» **Records shown**:
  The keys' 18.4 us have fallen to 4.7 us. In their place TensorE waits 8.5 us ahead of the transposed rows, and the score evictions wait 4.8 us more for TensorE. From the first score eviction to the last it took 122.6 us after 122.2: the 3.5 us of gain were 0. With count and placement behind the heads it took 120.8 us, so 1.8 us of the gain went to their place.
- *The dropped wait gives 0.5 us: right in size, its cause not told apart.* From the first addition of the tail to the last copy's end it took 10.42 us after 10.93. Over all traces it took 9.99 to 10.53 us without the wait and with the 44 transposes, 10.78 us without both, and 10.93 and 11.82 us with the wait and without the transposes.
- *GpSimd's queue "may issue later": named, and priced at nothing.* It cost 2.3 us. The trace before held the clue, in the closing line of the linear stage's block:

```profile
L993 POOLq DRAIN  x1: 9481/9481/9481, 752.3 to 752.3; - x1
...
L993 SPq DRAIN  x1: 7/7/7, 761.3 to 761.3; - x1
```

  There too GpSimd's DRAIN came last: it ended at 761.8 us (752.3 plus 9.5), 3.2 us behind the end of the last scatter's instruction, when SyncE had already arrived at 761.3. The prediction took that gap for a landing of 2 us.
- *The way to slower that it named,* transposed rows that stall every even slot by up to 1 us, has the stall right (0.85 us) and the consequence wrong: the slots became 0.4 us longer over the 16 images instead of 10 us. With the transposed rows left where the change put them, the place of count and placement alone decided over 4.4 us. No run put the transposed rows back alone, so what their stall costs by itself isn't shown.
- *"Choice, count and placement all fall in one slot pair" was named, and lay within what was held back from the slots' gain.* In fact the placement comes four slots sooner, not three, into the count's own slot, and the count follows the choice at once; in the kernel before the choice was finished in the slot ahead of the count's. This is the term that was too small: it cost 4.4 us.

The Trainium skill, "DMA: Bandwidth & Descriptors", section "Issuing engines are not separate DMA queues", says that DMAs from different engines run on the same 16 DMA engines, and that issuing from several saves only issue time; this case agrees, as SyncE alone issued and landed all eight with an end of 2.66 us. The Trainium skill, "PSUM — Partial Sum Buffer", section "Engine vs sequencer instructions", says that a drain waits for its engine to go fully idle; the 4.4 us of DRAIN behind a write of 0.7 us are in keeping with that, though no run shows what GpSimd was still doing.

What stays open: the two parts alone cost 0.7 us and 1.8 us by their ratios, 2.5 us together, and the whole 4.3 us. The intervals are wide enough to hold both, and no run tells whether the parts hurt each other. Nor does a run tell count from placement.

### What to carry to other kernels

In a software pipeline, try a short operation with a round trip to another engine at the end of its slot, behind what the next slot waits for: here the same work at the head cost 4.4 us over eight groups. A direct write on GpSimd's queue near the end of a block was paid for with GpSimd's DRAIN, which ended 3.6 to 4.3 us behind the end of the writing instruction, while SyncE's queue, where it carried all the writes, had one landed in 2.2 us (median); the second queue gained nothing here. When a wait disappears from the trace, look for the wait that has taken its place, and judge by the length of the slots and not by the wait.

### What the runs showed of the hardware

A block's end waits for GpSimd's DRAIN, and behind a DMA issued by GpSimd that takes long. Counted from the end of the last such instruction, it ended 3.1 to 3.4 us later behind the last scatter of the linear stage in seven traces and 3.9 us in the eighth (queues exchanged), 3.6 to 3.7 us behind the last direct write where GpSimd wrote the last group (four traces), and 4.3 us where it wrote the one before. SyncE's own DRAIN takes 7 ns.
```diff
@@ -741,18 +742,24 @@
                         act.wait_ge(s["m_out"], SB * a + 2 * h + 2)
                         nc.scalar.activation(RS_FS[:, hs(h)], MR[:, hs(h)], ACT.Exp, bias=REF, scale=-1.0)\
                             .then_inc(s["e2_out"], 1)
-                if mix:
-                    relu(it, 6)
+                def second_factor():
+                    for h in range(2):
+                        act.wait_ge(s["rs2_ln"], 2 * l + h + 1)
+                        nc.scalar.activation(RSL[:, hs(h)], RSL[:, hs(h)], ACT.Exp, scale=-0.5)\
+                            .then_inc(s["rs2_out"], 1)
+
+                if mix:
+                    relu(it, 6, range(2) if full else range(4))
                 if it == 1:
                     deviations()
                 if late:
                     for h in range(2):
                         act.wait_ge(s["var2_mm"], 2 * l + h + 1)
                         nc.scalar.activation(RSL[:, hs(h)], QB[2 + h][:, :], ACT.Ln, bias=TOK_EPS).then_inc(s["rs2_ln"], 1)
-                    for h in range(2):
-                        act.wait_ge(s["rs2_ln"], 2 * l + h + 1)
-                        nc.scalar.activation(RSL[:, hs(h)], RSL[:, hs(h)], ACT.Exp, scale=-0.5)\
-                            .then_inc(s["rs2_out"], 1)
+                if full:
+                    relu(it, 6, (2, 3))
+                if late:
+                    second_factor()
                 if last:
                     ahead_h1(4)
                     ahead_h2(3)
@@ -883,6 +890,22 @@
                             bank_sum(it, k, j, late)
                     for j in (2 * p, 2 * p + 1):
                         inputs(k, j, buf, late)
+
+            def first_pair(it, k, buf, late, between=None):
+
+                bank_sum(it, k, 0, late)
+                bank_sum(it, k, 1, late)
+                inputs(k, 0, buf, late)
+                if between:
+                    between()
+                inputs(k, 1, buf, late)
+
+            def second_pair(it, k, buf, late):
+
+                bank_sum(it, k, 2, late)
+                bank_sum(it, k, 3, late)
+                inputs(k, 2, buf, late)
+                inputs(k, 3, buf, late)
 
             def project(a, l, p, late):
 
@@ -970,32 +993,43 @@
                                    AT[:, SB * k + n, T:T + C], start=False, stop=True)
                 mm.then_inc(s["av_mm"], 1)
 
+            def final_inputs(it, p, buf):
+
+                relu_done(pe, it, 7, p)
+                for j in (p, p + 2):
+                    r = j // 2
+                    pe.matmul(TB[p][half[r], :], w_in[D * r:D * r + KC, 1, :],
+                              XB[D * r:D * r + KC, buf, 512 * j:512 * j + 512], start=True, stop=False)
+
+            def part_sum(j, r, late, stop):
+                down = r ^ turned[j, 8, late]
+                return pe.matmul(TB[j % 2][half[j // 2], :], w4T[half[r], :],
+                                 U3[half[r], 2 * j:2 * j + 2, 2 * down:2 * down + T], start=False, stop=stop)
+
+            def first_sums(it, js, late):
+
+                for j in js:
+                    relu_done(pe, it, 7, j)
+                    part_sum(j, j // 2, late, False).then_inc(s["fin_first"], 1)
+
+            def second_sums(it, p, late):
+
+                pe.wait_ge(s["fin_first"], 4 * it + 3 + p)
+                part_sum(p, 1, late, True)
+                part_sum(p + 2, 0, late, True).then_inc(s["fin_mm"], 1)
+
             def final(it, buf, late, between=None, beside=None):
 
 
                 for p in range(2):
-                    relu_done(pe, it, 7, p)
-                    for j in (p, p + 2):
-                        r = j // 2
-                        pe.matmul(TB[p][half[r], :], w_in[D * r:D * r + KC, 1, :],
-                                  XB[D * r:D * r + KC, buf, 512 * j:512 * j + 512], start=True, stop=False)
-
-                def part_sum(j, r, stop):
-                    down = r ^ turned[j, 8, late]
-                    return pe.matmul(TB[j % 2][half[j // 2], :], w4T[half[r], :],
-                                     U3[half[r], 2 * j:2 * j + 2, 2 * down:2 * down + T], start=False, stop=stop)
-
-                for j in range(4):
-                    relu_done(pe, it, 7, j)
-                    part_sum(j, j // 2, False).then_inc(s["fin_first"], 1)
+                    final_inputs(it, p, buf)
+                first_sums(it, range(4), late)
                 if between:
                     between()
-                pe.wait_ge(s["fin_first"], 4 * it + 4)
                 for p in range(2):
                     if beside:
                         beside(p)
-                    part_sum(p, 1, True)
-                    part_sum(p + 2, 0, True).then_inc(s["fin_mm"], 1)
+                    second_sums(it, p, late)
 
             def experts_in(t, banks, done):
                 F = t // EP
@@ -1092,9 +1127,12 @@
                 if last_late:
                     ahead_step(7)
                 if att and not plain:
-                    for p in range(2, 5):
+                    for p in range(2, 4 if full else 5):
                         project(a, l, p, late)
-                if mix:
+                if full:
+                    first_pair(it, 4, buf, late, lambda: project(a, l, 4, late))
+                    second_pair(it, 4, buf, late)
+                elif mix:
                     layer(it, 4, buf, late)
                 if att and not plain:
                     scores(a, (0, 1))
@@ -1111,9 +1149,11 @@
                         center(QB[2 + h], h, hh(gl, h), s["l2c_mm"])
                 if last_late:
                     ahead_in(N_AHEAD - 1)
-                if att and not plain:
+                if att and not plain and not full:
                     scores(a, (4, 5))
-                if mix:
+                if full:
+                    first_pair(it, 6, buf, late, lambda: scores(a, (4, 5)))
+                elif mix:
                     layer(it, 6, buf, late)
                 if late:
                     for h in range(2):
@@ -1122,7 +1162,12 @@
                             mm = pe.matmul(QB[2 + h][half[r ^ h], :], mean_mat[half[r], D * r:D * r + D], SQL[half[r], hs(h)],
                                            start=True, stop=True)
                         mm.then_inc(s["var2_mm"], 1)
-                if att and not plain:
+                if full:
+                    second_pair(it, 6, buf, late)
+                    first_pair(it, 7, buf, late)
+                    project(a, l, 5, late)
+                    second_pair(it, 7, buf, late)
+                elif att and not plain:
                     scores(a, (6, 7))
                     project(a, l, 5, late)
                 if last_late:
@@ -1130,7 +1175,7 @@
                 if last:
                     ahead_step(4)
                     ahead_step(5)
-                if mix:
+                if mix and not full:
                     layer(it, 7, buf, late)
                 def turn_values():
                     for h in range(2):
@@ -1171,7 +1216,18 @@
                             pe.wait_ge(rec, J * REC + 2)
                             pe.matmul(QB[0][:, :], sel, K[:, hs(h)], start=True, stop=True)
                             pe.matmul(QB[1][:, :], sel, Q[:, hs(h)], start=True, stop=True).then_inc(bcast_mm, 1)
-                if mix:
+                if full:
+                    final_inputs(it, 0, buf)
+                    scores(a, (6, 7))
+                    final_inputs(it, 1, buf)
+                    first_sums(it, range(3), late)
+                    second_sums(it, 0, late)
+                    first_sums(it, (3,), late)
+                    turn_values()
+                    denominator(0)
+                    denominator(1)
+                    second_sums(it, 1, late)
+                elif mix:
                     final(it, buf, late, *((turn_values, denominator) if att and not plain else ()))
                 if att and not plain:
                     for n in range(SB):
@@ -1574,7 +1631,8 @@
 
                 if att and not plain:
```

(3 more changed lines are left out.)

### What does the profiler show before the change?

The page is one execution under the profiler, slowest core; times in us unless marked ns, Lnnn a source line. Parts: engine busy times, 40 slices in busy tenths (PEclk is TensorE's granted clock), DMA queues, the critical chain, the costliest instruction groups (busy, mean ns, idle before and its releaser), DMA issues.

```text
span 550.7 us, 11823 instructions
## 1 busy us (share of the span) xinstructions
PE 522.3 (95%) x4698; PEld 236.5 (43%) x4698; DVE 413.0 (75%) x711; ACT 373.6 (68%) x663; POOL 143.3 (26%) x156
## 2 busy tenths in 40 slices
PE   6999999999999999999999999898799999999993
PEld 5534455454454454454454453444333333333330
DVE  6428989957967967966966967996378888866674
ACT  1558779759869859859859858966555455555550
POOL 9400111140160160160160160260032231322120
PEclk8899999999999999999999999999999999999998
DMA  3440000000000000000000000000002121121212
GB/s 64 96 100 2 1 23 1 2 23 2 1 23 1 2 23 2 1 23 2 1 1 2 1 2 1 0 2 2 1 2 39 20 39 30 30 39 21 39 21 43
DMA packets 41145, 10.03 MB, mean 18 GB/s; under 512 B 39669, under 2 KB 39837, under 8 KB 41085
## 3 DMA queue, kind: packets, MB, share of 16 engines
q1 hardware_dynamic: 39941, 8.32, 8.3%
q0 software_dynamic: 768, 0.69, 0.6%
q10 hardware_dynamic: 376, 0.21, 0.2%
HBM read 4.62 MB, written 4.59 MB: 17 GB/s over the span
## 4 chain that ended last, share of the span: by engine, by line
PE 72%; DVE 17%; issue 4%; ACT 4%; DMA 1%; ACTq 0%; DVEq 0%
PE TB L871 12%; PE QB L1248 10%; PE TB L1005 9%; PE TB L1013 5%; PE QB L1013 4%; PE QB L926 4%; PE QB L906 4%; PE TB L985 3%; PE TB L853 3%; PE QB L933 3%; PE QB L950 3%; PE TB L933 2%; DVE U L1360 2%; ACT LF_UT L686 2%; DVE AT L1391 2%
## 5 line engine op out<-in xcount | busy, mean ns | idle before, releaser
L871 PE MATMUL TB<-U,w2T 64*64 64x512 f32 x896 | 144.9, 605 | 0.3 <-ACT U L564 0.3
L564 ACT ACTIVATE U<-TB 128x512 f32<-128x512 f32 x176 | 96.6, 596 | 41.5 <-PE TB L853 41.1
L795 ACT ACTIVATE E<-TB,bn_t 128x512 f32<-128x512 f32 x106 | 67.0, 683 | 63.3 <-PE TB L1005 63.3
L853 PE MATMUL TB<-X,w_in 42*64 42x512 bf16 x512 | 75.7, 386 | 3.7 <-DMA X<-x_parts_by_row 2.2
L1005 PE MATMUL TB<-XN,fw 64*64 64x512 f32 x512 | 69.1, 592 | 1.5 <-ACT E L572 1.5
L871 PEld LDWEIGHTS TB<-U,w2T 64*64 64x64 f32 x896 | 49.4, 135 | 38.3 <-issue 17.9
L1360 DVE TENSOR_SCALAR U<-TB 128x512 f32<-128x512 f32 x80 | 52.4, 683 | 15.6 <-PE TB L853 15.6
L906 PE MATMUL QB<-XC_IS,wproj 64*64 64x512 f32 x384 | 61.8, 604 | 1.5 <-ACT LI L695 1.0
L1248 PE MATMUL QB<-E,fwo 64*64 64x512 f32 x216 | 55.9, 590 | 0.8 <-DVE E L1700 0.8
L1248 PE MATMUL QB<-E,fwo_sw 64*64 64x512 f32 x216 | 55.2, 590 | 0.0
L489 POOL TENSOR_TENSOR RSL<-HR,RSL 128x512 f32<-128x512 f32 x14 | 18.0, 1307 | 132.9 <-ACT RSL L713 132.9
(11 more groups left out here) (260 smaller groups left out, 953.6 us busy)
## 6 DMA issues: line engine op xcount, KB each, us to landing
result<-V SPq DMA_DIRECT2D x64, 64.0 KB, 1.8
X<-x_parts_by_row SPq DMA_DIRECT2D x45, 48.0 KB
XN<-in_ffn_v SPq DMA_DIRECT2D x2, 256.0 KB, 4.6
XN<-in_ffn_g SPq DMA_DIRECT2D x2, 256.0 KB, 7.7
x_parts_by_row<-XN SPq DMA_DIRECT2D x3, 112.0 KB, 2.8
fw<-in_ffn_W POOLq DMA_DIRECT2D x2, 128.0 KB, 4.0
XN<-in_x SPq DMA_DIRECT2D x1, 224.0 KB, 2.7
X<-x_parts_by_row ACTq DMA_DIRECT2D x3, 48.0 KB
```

» **Activity**: Only the count, nothing else: how many lines of the records hold the word "under"?

» **The completed task**: 2